Floyd v. State ex rel. LaVigne Elec. Co., No. 31376

CourtUnited States State Supreme Court of Florida
Writing for the CourtTHOMAS; ROBERTS; DREW; O'CONNELL
Citation139 So.2d 873
PartiesRobert L. FLOYD, as Judge of the Circuit Court of the Eleventh Judicial Circuit of Florida, Petitioner, v. STATE of Florida ex rel. LA VIGNE ELECTRIC COMPANY, a Florida corporation, and State of Florida ex rel. Federated Department Stores, Inc., a Florida corporation, Respondents.
Docket NumberNo. 31376
Decision Date21 March 1962

Page 873

139 So.2d 873
Robert L. FLOYD, as Judge of the Circuit Court of the Eleventh Judicial Circuit of Florida, Petitioner,
v.
STATE of Florida ex rel. LA VIGNE ELECTRIC COMPANY, a Florida corporation, and State of Florida ex rel. Federated Department Stores, Inc., a Florida corporation, Respondents.
No. 31376.
Supreme Court of Florida.
March 21, 1962.
Rehearing Denied May 1, 1962.

Oscar Rappaport, and Truett & Watkins, Miami, for petitioner.

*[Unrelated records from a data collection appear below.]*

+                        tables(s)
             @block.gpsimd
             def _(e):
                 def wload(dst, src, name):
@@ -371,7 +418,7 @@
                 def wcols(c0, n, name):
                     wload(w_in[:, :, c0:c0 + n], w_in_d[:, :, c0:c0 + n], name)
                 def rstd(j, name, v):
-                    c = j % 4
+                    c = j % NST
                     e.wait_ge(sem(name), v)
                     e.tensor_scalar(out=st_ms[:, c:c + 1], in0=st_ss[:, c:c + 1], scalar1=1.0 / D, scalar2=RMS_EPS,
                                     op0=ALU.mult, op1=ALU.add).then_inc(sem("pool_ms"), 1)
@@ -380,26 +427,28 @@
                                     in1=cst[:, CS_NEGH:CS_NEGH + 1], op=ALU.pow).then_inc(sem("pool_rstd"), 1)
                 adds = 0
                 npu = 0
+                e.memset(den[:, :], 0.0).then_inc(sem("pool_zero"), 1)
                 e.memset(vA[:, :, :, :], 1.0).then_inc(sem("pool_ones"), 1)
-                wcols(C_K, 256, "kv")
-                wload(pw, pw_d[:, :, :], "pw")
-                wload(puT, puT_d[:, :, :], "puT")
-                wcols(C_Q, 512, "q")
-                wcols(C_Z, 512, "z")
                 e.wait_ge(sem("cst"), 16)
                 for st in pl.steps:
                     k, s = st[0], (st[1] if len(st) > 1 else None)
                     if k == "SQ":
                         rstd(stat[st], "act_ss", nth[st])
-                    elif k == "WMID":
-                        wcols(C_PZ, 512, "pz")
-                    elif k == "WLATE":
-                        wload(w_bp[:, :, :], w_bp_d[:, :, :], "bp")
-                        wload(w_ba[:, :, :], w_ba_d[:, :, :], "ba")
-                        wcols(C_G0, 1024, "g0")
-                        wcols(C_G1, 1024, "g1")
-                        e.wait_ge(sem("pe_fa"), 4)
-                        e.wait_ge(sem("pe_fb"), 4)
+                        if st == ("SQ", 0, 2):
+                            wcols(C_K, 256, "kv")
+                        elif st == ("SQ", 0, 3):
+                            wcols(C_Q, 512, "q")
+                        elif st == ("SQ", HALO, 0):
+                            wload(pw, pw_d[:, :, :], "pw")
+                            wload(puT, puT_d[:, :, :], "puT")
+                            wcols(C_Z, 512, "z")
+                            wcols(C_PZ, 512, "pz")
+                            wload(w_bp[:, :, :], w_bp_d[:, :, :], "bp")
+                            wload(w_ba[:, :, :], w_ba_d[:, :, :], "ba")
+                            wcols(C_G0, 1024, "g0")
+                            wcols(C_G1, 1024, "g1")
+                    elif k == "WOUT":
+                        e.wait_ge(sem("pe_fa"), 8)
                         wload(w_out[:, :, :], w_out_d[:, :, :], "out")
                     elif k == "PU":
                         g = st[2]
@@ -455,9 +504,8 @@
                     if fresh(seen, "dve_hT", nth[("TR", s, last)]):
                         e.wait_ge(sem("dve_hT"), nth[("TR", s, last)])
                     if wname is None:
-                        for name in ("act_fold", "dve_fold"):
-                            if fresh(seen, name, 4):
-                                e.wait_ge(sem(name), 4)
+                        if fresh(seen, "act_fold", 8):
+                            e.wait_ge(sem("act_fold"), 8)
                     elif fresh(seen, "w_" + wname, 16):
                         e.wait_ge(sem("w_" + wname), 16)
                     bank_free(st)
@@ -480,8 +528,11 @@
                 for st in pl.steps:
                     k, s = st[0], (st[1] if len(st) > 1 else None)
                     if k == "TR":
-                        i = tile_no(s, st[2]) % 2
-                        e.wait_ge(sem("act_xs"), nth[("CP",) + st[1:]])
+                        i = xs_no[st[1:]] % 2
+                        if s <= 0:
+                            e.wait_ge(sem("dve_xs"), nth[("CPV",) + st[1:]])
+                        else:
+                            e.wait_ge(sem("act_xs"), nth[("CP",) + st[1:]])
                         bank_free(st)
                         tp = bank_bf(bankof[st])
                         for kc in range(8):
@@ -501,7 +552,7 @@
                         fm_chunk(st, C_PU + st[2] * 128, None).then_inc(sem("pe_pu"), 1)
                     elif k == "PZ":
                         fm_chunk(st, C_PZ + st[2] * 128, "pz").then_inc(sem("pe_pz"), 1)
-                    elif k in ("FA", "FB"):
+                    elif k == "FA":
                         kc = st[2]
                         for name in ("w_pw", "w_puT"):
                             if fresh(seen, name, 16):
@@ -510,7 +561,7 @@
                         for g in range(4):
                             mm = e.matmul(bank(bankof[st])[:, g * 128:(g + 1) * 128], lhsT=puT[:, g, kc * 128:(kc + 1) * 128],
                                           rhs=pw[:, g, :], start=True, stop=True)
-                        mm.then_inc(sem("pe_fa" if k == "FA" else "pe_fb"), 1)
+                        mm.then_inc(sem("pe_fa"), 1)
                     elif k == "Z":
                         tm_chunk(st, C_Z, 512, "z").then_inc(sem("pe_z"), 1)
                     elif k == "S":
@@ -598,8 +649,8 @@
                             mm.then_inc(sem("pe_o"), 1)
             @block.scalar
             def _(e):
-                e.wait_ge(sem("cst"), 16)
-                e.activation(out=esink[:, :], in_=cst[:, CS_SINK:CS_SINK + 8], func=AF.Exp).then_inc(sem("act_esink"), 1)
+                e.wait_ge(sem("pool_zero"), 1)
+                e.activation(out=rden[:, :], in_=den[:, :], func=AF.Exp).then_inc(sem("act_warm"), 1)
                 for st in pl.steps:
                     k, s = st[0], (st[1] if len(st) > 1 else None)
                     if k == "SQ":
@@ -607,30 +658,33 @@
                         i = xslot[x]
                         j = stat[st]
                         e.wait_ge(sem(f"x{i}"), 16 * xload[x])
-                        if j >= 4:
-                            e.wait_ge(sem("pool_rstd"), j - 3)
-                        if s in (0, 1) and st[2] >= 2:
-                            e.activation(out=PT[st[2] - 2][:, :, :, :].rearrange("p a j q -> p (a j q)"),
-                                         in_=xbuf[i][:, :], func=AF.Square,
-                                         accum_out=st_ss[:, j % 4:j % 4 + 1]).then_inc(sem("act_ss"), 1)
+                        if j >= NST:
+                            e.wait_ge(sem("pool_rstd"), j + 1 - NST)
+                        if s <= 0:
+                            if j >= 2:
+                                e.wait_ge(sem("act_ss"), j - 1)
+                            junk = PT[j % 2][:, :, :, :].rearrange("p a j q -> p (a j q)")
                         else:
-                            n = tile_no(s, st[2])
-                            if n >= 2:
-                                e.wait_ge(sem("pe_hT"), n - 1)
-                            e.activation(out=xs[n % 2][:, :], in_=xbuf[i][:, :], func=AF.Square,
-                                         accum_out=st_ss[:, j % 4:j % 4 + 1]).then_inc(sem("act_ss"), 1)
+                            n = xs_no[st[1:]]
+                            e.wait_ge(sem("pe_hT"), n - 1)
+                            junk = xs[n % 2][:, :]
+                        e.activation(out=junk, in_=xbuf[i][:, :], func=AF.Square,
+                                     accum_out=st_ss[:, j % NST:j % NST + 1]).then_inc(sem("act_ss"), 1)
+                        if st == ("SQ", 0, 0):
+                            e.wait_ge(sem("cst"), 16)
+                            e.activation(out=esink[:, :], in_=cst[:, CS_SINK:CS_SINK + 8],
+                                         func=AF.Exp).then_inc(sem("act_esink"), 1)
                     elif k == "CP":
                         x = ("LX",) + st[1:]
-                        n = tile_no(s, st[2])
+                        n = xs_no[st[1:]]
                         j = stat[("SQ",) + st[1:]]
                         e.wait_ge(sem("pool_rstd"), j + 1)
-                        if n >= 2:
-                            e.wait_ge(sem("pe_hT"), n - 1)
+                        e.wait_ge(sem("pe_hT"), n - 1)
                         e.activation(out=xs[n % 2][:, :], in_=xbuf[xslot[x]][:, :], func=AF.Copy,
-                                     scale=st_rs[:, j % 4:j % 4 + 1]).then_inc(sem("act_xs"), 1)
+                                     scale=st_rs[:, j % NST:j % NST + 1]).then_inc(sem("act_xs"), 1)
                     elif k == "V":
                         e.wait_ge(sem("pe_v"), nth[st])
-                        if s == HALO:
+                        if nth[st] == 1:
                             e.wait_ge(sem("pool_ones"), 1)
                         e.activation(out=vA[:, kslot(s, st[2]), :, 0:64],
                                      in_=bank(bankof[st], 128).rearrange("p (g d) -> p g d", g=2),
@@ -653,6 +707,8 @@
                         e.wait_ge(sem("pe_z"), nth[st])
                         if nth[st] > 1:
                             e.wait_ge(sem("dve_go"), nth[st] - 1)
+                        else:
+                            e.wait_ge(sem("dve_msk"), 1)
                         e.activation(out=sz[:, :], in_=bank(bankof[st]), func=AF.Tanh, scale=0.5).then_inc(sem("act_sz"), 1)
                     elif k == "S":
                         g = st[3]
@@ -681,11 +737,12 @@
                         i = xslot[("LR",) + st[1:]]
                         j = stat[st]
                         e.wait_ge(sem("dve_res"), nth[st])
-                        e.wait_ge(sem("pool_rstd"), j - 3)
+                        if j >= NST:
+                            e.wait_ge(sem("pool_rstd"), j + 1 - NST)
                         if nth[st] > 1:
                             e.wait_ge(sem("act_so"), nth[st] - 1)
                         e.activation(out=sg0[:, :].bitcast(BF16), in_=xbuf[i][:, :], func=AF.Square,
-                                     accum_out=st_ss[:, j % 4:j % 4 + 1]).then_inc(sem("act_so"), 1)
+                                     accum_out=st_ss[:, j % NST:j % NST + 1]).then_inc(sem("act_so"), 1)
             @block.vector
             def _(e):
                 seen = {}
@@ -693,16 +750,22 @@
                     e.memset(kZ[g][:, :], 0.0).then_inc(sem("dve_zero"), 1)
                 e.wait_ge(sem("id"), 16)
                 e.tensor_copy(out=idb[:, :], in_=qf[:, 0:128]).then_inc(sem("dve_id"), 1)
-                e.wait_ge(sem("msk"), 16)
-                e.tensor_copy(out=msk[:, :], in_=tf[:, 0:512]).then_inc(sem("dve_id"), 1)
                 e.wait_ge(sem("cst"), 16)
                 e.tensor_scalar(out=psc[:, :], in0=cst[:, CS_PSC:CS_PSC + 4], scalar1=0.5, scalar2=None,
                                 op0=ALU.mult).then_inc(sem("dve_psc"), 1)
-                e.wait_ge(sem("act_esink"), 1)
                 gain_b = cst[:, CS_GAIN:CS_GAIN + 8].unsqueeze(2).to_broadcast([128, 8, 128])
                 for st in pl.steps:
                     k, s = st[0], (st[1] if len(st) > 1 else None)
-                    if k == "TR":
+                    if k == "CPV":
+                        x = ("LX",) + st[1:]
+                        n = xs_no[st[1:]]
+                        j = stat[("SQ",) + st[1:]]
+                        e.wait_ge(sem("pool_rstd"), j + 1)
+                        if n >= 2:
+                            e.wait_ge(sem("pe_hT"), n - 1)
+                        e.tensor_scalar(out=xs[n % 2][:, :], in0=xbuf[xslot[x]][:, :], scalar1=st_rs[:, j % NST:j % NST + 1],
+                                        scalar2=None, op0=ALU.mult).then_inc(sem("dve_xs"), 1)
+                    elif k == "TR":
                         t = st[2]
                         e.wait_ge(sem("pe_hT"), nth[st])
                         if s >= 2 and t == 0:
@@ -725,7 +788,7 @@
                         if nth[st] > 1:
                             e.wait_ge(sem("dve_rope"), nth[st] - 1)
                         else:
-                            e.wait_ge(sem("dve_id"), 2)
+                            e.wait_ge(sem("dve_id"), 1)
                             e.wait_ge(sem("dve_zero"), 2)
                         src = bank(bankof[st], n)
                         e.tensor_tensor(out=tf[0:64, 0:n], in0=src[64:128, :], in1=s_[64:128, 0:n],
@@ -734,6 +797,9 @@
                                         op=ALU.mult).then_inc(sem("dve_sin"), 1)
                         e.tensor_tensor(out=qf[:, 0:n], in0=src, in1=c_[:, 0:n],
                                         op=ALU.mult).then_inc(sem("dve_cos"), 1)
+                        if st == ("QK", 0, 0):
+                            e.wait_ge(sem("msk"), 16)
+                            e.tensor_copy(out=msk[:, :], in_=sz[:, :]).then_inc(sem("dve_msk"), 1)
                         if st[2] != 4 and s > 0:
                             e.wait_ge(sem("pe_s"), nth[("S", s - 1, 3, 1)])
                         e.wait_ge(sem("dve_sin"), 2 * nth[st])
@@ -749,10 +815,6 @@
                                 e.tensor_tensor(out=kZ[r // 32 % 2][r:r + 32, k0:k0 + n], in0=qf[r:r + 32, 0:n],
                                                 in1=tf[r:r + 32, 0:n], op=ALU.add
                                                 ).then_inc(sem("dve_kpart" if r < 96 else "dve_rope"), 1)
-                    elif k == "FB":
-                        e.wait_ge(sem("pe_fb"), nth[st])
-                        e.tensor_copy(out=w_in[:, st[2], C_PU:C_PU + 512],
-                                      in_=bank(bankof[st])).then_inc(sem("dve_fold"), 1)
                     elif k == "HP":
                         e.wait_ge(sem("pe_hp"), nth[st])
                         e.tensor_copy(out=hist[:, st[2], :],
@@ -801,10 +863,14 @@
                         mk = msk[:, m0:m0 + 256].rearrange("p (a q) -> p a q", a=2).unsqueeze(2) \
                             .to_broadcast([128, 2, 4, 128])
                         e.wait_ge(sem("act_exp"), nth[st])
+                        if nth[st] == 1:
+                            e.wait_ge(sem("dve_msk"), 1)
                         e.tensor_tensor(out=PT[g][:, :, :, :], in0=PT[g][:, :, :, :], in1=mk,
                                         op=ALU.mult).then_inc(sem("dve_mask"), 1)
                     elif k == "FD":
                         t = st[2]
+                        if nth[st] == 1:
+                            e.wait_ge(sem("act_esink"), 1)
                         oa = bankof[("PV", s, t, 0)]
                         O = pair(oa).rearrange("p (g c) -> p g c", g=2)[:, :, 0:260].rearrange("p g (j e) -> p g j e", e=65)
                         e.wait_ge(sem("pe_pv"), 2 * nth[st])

Welsh, Cornell, Pyszka & Carlton, Miami, for LaVigne Electric Co. and Blackwell, Walker & Gray, Miami, for Federated Department Stores, Inc., respondents.

THOMAS, Justice.

An action was brought in the Circuit Court of the Eleventh Judicial Circuit by Lillian Friedler and her husband against LaVigne Electric Company and Federated Department Stores, Inc., to recover damages for injuries to Lillian Friedler alleged to have been the result of the negligence of the defendants. Eventually the court granted motions for summary judgments in favor of the defendants. These were entered 30 December 1960 and 3 January 1961.

Then the plaintiffs filed a motion for rehearing. Before the motion was called up

Page 874

for argument the trial judge, ex mero motu, set the matters for reargument because after the entry of the judgments he had learned of a decision of the District Court of Appeal, Third District, which indicated that he might have been mistaken in disposing of the litigation by summary judgments instead of submitting the issues to a jury. Purdon et ux. v. Cohen, Fla.App.1961, 126 So.2d 575.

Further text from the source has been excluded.